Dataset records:
* * *

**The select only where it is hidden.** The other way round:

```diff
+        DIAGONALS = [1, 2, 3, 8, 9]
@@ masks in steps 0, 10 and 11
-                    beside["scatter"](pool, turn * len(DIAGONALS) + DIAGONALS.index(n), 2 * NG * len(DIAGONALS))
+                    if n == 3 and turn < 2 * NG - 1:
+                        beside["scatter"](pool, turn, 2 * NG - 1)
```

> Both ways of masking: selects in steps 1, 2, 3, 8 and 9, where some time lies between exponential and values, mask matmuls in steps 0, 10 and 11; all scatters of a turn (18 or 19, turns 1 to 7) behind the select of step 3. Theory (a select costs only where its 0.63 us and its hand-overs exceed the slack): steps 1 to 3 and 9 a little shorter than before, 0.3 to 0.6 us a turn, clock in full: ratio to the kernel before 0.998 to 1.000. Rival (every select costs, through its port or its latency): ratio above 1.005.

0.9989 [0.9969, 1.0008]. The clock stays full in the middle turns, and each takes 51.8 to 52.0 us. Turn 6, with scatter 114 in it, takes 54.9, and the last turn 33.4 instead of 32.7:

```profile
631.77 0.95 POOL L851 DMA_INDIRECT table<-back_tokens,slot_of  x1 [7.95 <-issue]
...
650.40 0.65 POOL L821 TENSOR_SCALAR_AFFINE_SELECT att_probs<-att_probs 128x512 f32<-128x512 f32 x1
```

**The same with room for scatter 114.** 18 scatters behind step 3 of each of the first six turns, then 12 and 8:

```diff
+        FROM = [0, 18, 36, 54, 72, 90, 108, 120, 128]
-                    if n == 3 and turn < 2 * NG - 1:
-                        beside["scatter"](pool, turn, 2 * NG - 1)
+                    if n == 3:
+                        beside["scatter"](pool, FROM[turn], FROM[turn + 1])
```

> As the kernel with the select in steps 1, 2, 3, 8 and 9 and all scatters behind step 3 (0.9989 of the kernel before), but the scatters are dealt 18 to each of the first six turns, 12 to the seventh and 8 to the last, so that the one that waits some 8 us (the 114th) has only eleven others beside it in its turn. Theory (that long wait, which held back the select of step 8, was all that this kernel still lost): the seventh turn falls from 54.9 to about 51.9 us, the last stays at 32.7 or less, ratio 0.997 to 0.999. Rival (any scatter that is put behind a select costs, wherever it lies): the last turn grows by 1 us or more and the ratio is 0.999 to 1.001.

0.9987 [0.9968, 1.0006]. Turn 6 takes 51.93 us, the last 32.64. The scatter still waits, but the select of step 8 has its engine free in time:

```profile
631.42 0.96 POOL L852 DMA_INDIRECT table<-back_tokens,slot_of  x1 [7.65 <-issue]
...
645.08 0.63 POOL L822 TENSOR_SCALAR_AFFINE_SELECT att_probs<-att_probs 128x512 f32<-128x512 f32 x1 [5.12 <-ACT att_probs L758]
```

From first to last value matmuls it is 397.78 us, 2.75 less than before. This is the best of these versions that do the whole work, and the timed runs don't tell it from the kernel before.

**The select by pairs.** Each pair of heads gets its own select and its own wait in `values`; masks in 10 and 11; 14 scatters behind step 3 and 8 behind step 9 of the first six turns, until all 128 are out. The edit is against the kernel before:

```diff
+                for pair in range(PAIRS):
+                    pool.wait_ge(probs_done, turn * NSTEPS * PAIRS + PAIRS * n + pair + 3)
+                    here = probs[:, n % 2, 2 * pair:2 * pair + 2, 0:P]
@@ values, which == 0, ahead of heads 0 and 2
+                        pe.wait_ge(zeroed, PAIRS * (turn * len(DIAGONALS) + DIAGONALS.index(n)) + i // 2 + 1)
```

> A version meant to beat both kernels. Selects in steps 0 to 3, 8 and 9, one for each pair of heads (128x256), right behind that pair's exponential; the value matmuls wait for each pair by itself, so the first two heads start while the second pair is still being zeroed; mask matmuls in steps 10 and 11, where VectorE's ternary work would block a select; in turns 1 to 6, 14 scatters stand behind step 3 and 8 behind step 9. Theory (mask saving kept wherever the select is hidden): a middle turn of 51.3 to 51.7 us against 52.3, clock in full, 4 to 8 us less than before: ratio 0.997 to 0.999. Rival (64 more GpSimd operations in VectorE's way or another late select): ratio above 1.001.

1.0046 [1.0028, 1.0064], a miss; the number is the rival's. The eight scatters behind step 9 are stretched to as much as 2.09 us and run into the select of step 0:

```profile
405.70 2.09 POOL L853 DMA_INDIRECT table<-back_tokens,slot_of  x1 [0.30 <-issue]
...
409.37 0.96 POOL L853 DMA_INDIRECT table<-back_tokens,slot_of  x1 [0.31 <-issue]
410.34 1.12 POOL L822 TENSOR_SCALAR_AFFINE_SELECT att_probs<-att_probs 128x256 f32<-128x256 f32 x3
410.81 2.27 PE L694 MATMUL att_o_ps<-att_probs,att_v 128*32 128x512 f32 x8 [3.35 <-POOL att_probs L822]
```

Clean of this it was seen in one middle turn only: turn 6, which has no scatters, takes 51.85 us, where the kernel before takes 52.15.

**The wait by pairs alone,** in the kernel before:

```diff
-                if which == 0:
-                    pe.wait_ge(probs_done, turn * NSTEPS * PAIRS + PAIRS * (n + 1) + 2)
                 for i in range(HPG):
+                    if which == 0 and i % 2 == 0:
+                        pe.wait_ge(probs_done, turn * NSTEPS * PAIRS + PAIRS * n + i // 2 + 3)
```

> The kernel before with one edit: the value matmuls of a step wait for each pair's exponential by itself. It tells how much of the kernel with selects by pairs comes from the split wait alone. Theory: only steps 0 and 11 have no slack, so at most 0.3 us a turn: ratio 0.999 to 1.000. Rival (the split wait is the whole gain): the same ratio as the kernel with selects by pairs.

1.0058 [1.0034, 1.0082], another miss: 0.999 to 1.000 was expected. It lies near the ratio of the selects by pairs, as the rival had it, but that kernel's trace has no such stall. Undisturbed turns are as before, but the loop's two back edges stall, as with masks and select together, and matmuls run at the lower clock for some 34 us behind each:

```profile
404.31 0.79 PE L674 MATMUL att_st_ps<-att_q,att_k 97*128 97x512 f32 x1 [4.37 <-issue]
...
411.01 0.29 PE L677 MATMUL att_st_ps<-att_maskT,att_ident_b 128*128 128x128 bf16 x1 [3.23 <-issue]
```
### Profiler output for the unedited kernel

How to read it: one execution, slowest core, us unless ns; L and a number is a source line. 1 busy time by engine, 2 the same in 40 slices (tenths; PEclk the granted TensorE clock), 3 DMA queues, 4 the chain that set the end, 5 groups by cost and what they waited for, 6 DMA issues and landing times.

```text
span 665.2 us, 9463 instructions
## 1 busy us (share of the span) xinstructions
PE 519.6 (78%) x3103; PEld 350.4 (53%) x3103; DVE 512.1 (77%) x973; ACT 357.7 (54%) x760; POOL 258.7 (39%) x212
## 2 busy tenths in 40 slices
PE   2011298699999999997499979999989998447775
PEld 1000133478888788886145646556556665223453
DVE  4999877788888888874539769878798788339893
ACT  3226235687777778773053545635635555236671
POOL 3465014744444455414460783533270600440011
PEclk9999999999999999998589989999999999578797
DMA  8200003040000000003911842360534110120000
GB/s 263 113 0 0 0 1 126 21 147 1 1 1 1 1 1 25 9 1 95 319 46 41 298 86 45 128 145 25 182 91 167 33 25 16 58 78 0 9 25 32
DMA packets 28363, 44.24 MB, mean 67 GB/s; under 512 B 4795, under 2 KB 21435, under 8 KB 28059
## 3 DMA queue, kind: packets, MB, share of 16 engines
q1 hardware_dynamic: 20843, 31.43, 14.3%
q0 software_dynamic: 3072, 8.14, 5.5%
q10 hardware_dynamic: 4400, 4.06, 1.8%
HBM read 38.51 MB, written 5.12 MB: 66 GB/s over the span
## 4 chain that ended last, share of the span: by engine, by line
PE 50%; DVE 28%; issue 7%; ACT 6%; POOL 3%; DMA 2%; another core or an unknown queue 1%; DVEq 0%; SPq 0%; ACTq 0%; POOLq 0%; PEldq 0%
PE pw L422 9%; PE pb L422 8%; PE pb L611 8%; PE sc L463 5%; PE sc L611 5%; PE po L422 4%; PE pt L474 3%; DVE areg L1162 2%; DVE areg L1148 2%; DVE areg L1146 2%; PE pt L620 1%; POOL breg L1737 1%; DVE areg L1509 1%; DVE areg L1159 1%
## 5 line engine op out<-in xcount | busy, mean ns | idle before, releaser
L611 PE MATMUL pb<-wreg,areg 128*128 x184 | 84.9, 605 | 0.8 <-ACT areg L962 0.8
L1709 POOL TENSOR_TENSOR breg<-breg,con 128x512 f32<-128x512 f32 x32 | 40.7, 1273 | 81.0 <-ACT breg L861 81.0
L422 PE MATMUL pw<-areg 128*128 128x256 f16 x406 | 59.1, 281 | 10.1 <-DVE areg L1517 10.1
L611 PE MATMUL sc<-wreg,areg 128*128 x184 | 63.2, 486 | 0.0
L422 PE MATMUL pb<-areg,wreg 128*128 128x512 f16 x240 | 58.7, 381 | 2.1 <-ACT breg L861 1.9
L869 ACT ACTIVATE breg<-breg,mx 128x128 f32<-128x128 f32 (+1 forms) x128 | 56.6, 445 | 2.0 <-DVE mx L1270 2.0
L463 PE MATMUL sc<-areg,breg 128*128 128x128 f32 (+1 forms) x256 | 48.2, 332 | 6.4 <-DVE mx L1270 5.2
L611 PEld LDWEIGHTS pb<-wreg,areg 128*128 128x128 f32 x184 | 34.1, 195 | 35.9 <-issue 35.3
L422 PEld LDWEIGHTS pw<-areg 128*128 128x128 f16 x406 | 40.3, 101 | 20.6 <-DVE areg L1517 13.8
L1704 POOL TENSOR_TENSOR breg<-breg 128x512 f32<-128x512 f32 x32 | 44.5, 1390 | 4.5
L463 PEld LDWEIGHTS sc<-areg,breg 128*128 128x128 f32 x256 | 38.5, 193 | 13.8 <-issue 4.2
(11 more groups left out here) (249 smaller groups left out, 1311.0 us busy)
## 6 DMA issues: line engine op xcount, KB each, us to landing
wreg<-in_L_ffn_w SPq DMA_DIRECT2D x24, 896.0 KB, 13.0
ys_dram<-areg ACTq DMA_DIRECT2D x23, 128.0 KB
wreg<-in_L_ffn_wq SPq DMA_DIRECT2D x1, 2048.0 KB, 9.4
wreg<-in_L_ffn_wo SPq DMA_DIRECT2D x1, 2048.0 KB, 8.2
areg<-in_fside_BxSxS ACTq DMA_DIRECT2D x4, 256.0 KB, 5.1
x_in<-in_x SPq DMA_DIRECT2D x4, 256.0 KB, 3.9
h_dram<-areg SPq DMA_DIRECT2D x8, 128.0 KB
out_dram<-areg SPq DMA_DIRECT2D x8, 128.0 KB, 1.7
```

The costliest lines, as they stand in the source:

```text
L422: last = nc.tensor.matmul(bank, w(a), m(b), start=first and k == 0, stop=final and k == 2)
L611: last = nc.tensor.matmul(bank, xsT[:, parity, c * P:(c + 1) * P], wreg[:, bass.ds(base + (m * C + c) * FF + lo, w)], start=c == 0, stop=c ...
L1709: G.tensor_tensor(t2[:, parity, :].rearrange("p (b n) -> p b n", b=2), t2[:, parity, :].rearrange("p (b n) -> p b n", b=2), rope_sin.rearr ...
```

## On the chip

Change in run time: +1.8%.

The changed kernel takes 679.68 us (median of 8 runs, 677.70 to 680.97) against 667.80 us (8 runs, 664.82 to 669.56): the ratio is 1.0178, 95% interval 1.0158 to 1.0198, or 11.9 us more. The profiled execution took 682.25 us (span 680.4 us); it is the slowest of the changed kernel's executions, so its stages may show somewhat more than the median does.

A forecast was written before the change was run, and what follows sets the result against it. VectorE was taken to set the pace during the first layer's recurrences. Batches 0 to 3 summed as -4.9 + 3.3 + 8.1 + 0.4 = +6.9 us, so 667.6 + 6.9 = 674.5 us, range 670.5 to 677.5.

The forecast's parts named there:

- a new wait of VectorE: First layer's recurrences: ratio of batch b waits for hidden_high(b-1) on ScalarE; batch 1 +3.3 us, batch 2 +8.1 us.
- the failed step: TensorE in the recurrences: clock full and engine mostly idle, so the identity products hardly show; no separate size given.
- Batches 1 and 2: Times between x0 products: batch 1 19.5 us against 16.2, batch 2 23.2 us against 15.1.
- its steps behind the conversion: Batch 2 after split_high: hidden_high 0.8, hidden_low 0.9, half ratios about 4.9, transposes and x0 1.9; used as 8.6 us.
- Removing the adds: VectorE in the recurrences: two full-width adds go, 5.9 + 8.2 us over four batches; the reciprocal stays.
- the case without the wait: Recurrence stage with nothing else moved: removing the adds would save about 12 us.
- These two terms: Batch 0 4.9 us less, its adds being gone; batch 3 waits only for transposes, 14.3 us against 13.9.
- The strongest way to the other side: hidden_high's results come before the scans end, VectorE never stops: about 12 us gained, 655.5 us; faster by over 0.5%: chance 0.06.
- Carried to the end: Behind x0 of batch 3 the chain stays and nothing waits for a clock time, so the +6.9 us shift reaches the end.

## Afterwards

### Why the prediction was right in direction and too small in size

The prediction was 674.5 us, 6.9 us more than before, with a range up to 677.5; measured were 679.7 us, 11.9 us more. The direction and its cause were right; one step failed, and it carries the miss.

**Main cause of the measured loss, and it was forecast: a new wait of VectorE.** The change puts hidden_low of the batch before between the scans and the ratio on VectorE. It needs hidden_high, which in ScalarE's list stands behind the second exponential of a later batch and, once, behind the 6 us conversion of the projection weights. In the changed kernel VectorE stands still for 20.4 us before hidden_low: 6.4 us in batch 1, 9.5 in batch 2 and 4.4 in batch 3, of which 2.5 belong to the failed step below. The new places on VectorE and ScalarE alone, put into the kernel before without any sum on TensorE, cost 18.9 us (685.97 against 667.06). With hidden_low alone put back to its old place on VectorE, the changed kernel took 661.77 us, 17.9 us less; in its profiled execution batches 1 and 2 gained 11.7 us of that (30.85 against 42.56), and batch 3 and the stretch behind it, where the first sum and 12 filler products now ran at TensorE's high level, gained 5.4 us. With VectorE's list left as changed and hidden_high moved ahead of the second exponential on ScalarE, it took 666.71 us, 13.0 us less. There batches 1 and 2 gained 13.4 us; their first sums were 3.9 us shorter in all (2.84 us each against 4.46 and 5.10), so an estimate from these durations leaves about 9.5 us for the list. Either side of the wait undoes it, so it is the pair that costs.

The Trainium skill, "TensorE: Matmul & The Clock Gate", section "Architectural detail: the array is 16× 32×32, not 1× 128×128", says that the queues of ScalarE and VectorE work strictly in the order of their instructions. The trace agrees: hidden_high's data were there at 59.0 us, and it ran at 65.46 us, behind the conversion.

* * *

### Activity
Only lines that contain "adds" are needed, so copy each of them from the data.

### Output for this exercise
- Removing the adds: VectorE in the recurrences: two full-width adds go, 5.9 + 8.2 us over four batches; the reciprocal stays.
- the case without the wait: Recurrence stage with nothing else moved: removing the adds would save about 12 us.
- These two terms: Batch 0 4.9 us less, its adds being gone; batch 3 waits only for transposes, 14.3 us against 13.9.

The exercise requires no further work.